It's well known that the vitamins in food slow or prevent the onset of chronic disease. Fruits and vegetables, in particular, are rich sources of a variety of nutrients, including not only vitamins, but also trace minerals, and fiber, as well as many other classes of biologically important compounds, such as antioxidants and essential fatty acids.
The vitamins in food and the chemicals in plants stimulate the immune system, increase the activity of detoxification enzymes, reduce the formation of potentially life-threatening blood clots, lower blood pressure, and have antibacterial, antiviral, antifungal, and antioxidant effects.
The vitamins in food are one of the few questions in nutrition about which scientists agree. Their beneficial effects have been proven in animals and in humans, in the lab and in the study of whole countries, over the short term and over the long term, for treating disease and for preventing it. Let's look at just a few of the many ways the vitamins in food enhance health.
Many of the vitamins in food are potent antioxidants. Oxidative damage to the membranes lining cells and the DNA within them can occur when "burning" free radicals of oxygen are produced more rapidly than antioxidants can "quench" them. Free radicals are produced naturally as the cells use oxygen, and they are also produced in response to tobacco smoke, many drugs, environmental pollutants, solvents, radiation, and high-fat or high-sugar diets. If excess free radicals are not removed as quickly as they are produced, they can damage DNA. This sets up the cell for mutation and malfunction, or even cancer.
Antioxidant vitamins in food can stop this dangerous cycle, especially vitamins C and E and beta-carotene. Scientific tests find that consuming the equivalent of 800 IU of vitamin E daily can stop the production of harmful free radicals on red blood cells, reducing the risk of atherosclerosis. Consuming 20 mg of beta-carotene removes free radical indicators from the breath of smokers.
Similar effects are found for the flavonoids, non-vitamin antioxidants, found in abundance in vegetable juice extracts from carrots, parsley, beets, broccoli, kale, cabbage, spinach, and tomatoes and fruit juice extracts from apples, oranges, pineapples, papayas, cranberries, and peaches.
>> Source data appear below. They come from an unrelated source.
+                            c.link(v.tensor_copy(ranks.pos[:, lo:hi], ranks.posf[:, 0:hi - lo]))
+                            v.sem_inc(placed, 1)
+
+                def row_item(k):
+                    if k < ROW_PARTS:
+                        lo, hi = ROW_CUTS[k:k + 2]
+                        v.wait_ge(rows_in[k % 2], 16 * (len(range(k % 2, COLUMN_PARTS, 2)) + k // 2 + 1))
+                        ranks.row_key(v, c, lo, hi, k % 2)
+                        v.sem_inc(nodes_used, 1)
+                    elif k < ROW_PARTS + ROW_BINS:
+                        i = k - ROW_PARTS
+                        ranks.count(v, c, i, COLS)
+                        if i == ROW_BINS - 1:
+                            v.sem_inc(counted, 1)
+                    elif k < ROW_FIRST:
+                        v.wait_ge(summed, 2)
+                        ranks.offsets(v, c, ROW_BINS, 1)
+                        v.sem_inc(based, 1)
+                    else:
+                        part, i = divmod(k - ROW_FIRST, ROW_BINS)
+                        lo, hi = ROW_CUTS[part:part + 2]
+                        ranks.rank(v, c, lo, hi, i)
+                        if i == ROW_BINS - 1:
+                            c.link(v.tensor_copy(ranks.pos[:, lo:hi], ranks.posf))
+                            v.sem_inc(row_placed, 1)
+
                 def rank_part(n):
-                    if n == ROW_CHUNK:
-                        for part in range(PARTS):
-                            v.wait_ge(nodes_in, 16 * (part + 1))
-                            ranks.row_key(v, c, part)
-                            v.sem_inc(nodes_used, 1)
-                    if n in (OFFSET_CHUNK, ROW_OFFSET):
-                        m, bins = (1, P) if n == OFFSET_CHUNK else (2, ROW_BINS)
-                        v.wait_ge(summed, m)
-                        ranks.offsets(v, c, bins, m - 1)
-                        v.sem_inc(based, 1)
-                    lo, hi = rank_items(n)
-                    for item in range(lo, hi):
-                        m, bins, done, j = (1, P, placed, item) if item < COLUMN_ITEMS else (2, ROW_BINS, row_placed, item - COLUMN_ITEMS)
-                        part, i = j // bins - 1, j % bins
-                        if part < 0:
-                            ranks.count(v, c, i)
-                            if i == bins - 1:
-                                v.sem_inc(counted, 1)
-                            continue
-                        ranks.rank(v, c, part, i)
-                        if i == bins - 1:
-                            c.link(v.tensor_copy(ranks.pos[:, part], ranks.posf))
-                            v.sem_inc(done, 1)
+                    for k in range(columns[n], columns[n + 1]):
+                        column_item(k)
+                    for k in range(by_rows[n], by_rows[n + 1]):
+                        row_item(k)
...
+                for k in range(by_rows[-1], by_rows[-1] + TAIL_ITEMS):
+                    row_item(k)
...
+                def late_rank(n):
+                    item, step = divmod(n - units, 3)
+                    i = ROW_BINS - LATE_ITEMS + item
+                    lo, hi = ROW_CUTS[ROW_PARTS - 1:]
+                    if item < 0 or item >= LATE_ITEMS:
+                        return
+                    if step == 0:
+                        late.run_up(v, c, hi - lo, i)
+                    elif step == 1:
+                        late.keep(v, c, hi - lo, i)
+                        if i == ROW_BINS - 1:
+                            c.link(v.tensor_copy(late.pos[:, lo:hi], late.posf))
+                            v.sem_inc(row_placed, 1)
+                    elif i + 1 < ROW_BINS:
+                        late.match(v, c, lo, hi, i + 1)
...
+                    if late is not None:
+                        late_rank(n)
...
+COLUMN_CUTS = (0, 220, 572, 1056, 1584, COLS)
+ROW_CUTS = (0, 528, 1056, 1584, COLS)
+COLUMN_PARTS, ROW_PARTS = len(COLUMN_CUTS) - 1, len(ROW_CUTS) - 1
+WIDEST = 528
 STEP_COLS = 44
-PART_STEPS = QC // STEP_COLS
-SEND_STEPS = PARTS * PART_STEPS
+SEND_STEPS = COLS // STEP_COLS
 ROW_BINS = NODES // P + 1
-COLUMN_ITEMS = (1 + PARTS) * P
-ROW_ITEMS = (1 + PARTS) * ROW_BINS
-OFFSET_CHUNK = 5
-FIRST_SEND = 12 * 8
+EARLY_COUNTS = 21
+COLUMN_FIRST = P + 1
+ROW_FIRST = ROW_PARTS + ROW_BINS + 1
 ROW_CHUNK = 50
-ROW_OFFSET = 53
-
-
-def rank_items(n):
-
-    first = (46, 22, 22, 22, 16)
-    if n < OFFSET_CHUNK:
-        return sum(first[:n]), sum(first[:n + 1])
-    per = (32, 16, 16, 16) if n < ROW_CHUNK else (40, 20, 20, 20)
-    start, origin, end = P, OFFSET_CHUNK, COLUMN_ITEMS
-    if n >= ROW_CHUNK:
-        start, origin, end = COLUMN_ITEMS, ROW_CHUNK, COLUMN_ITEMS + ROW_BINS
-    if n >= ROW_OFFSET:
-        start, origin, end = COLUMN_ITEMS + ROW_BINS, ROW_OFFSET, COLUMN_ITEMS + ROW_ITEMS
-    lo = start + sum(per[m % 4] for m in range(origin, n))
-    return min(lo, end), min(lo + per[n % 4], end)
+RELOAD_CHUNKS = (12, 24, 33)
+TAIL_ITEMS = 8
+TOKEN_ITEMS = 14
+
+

Another important function of the vitamins in food is detoxification. Many harmful chemicals our bodies absorb from the environment and from our diets don't actually become toxic until they are activated by the liver. The chemical means the liver uses to convert environmental chemicals into their toxic forms are varied and complex, but they can be stopped by numerous constituents in plant foods, including flavonoids, isothiocyanates, and ally sulfides, found in foods such as apples, grapes, grapefruit, onions, garlic, cabbage, Brussels sprouts, kale, and watercress. The same detoxification process lowers the potency of estrogen (reducing the symptoms of PMS or fibrocystic disease) or testosterone (helping the prostate).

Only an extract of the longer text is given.